Records contained in a dataset
___
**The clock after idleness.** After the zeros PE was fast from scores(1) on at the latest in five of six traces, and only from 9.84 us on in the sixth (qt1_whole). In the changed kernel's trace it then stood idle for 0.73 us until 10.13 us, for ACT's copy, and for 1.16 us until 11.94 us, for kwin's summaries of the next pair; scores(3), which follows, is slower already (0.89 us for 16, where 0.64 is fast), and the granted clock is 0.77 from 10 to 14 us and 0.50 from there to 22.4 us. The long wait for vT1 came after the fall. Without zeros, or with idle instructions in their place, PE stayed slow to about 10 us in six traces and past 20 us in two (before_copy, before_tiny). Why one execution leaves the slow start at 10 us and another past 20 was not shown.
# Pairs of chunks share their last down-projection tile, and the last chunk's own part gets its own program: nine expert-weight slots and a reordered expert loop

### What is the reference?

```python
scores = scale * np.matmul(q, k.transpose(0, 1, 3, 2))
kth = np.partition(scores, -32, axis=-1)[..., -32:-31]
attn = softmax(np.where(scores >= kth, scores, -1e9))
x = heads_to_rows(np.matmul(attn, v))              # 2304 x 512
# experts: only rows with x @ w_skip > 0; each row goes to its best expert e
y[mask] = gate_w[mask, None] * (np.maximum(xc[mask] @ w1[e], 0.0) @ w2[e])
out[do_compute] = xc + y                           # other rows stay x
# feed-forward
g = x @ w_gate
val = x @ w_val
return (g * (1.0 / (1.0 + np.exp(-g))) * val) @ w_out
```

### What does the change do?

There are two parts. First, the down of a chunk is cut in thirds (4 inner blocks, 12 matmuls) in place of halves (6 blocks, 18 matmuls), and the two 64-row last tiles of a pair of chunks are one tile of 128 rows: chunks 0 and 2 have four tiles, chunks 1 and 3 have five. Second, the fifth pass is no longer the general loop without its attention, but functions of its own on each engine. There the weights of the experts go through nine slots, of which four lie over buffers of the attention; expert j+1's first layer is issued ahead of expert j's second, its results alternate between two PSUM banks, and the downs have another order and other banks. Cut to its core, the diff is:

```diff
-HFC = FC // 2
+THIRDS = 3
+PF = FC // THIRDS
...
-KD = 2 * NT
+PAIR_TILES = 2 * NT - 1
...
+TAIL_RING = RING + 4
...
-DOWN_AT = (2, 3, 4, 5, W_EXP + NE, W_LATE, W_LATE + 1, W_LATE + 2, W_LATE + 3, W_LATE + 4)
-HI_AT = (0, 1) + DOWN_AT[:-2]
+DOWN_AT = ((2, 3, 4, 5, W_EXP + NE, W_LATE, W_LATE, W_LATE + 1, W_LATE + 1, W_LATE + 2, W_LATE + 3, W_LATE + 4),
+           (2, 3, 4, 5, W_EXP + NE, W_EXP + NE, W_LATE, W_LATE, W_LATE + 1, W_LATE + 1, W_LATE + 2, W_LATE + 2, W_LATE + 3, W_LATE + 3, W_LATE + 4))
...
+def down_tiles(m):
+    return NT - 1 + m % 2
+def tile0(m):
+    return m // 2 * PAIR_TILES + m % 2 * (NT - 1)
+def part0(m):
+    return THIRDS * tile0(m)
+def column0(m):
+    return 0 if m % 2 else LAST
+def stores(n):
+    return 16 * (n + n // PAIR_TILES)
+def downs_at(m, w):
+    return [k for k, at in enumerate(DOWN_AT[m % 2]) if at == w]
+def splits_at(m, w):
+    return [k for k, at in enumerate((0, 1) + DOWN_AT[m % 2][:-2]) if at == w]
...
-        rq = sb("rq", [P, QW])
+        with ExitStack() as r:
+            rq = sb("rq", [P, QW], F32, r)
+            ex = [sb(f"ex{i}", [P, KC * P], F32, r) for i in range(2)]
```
___
▸ EXERCISE DETAILS
The data above should be reproduced in full and exactly.

▸ EXERCISE RESPONSE
**The clock after idleness.** After the zeros PE was fast from scores(1) on at the latest in five of six traces, and only from 9.84 us on in the sixth (qt1_whole). In the changed kernel's trace it then stood idle for 0.73 us until 10.13 us, for ACT's copy, and for 1.16 us until 11.94 us, for kwin's summaries of the next pair; scores(3), which follows, is slower already (0.89 us for 16, where 0.64 is fast), and the granted clock is 0.77 from 10 to 14 us and 0.50 from there to 22.4 us. The long wait for vT1 came after the fall. Without zeros, or with idle instructions in their place, PE stayed slow to about 10 us in six traces and past 20 us in two (before_copy, before_tiny). Why one execution leaves the slow start at 10 us and another past 20 was not shown.
# Pairs of chunks share their last down-projection tile, and the last chunk's own part gets its own program: nine expert-weight slots and a reordered expert loop

### What is the reference?

```python
scores = scale * np.matmul(q, k.transpose(0, 1, 3, 2))
kth = np.partition(scores, -32, axis=-1)[..., -32:-31]
attn = softmax(np.where(scores >= kth, scores, -1e9))
x = heads_to_rows(np.matmul(attn, v))              # 2304 x 512
# experts: only rows with x @ w_skip > 0; each row goes to its best expert e
y[mask] = gate_w[mask, None] * (np.maximum(xc[mask] @ w1[e], 0.0) @ w2[e])
out[do_compute] = xc + y                           # other rows stay x
# feed-forward
g = x @ w_gate
val = x @ w_val
return (g * (1.0 / (1.0 + np.exp(-g))) * val) @ w_out
```

### What does the change do?

There are two parts. First, the down of a chunk is cut in thirds (4 inner blocks, 12 matmuls) in place of halves (6 blocks, 18 matmuls), and the two 64-row last tiles of a pair of chunks are one tile of 128 rows: chunks 0 and 2 have four tiles, chunks 1 and 3 have five. Second, the fifth pass is no longer the general loop without its attention, but functions of its own on each engine. There the weights of the experts go through nine slots, of which four lie over buffers of the attention; expert j+1's first layer is issued ahead of expert j's second, its results alternate between two PSUM banks, and the downs have another order and other banks. Cut to its core, the diff is:

```diff
-HFC = FC // 2
+THIRDS = 3
+PF = FC // THIRDS
...
-KD = 2 * NT
+PAIR_TILES = 2 * NT - 1
...
+TAIL_RING = RING + 4
...
-DOWN_AT = (2, 3, 4, 5, W_EXP + NE, W_LATE, W_LATE + 1, W_LATE + 2, W_LATE + 3, W_LATE + 4)
-HI_AT = (0, 1) + DOWN_AT[:-2]
+DOWN_AT = ((2, 3, 4, 5, W_EXP + NE, W_LATE, W_LATE, W_LATE + 1, W_LATE + 1, W_LATE + 2, W_LATE + 3, W_LATE + 4),
+           (2, 3, 4, 5, W_EXP + NE, W_EXP + NE, W_LATE, W_LATE, W_LATE + 1, W_LATE + 1, W_LATE + 2, W_LATE + 2, W_LATE + 3, W_LATE + 3, W_LATE + 4))
...
+def down_tiles(m):
+    return NT - 1 + m % 2
+def tile0(m):
+    return m // 2 * PAIR_TILES + m % 2 * (NT - 1)
+def part0(m):
+    return THIRDS * tile0(m)
+def column0(m):
+    return 0 if m % 2 else LAST
+def stores(n):
+    return 16 * (n + n // PAIR_TILES)
+def downs_at(m, w):
+    return [k for k, at in enumerate(DOWN_AT[m % 2]) if at == w]
+def splits_at(m, w):
+    return [k for k, at in enumerate((0, 1) + DOWN_AT[m % 2][:-2]) if at == w]
...
-        rq = sb("rq", [P, QW])
+        with ExitStack() as r:
+            rq = sb("rq", [P, QW], F32, r)
+            ex = [sb(f"ex{i}", [P, KC * P], F32, r) for i in range(2)]
```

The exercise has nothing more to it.